● **Your task**: From the listing below, retype exactly the line holding "276 is exact.", the line holding "below T = 1563.", and the lines between them; skip everything else.

===== Material for this task =====

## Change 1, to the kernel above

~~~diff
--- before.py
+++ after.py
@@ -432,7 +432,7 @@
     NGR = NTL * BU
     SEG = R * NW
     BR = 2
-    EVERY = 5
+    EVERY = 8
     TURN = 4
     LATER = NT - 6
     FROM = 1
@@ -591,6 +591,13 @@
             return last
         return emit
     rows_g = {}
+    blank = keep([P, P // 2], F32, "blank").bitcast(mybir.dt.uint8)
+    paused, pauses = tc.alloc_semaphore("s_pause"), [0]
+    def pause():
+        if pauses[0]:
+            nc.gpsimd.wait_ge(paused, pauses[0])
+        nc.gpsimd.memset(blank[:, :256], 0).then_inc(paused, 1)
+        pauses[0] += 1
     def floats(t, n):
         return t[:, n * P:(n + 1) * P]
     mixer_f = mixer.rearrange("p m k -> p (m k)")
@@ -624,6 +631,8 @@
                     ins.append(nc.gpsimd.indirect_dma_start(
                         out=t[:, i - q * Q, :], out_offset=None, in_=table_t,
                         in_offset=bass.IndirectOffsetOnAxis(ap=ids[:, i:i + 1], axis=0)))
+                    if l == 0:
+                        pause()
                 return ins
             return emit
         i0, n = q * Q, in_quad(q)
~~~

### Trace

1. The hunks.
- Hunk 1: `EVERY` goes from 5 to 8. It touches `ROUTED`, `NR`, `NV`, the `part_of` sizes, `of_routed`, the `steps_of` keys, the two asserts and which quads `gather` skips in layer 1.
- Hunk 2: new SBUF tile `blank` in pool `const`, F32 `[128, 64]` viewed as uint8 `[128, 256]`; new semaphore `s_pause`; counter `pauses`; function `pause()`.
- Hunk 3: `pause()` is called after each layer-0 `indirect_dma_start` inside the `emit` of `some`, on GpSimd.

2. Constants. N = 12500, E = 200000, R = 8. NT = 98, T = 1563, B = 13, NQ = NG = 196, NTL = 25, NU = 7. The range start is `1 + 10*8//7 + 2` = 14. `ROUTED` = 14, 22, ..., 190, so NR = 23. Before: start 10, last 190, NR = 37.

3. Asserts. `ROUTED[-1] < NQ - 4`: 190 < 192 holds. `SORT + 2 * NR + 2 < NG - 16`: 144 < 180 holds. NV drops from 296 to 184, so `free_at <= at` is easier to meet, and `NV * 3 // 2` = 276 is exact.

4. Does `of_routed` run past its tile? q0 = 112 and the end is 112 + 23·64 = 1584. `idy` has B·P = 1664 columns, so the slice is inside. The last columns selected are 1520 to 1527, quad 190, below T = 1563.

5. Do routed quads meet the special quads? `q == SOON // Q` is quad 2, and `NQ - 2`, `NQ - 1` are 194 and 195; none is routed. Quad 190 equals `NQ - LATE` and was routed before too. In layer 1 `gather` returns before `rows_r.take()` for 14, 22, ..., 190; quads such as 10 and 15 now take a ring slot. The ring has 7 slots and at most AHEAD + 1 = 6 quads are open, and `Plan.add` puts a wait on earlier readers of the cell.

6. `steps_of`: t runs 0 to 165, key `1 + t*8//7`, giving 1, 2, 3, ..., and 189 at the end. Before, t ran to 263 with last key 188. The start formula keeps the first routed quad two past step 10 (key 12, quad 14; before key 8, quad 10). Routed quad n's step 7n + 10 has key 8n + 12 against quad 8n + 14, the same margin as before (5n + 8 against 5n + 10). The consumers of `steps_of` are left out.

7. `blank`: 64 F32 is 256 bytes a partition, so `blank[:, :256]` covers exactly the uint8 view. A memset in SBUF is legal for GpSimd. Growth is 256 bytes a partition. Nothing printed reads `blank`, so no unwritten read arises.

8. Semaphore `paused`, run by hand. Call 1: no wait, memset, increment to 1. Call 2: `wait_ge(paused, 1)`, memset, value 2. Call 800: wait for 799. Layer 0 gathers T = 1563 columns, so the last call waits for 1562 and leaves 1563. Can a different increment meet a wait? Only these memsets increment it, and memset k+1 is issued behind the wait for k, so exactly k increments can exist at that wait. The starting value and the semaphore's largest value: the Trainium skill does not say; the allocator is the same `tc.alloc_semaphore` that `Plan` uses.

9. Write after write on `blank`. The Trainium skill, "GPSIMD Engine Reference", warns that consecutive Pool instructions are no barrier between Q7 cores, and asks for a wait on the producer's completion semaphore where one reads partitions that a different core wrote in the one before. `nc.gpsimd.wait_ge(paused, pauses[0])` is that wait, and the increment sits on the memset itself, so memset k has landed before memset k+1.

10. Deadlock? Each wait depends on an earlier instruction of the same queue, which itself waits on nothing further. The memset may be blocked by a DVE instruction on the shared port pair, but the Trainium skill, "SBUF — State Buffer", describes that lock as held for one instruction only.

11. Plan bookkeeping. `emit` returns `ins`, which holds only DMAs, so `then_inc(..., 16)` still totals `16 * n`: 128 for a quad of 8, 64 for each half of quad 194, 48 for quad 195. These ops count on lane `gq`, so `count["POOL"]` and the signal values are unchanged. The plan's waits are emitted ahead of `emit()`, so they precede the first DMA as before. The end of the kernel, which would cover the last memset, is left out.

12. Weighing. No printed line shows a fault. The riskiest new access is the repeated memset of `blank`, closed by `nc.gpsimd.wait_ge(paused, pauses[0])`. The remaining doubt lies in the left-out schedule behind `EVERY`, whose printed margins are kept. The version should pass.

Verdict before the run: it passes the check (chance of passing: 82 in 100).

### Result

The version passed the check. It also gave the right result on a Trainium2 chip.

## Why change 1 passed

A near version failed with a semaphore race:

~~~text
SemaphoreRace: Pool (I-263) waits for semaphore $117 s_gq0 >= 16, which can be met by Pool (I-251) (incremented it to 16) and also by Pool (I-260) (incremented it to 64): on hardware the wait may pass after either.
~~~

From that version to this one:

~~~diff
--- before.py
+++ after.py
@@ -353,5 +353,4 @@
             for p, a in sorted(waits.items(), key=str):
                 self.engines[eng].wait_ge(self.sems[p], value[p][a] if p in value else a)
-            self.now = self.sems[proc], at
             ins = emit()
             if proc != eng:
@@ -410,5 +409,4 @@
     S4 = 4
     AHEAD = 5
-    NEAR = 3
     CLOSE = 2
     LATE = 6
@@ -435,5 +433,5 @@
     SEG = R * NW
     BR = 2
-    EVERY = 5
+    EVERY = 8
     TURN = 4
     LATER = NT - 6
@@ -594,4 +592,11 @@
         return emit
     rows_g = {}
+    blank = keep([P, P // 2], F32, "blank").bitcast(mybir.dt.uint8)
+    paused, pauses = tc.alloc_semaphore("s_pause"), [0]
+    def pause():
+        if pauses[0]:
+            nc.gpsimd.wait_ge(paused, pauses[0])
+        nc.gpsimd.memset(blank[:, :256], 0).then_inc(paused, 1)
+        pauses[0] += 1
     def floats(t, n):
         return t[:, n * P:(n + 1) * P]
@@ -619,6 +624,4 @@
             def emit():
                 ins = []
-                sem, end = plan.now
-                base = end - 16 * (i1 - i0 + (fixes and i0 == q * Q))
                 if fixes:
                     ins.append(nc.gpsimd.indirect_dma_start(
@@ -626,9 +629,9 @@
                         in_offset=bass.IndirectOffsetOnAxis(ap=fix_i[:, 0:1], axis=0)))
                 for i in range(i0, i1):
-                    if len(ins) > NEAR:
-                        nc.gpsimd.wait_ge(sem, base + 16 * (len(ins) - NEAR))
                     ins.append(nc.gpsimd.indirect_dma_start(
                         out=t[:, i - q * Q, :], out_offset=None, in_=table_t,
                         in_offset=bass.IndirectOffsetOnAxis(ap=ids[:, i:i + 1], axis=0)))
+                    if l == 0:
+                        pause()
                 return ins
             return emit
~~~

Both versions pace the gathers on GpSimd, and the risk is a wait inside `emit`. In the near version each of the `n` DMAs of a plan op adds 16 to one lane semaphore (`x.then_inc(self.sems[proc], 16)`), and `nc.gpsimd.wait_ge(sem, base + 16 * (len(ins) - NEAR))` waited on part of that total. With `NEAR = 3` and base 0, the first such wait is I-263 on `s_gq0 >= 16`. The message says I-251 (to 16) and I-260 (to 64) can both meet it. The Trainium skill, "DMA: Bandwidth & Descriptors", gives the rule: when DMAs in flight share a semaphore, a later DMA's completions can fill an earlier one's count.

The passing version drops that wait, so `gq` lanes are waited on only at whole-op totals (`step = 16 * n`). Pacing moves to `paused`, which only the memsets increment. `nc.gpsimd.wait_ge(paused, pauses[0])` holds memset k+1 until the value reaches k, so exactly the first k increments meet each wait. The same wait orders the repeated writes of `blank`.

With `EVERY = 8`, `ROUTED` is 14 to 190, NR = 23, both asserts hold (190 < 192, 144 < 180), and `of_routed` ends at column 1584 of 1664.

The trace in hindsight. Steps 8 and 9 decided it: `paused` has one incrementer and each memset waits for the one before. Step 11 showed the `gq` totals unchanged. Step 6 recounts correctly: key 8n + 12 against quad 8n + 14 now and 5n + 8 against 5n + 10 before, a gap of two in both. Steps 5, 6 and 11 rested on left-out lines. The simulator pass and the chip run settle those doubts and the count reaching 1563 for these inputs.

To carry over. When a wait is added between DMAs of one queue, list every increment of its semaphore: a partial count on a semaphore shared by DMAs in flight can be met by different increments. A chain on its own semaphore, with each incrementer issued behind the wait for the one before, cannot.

=====

● **Solution to the problem**:
3. Asserts. `ROUTED[-1] < NQ - 4`: 190 < 192 holds. `SORT + 2 * NR + 2 < NG - 16`: 144 < 180 holds. NV drops from 296 to 184, so `free_at <= at` is easier to meet, and `NV * 3 // 2` = 276 is exact.

4. Does `of_routed` run past its tile? q0 = 112 and the end is 112 + 23·64 = 1584. `idy` has B·P = 1664 columns, so the slice is inside. The last columns selected are 1520 to 1527, quad 190, below T = 1563.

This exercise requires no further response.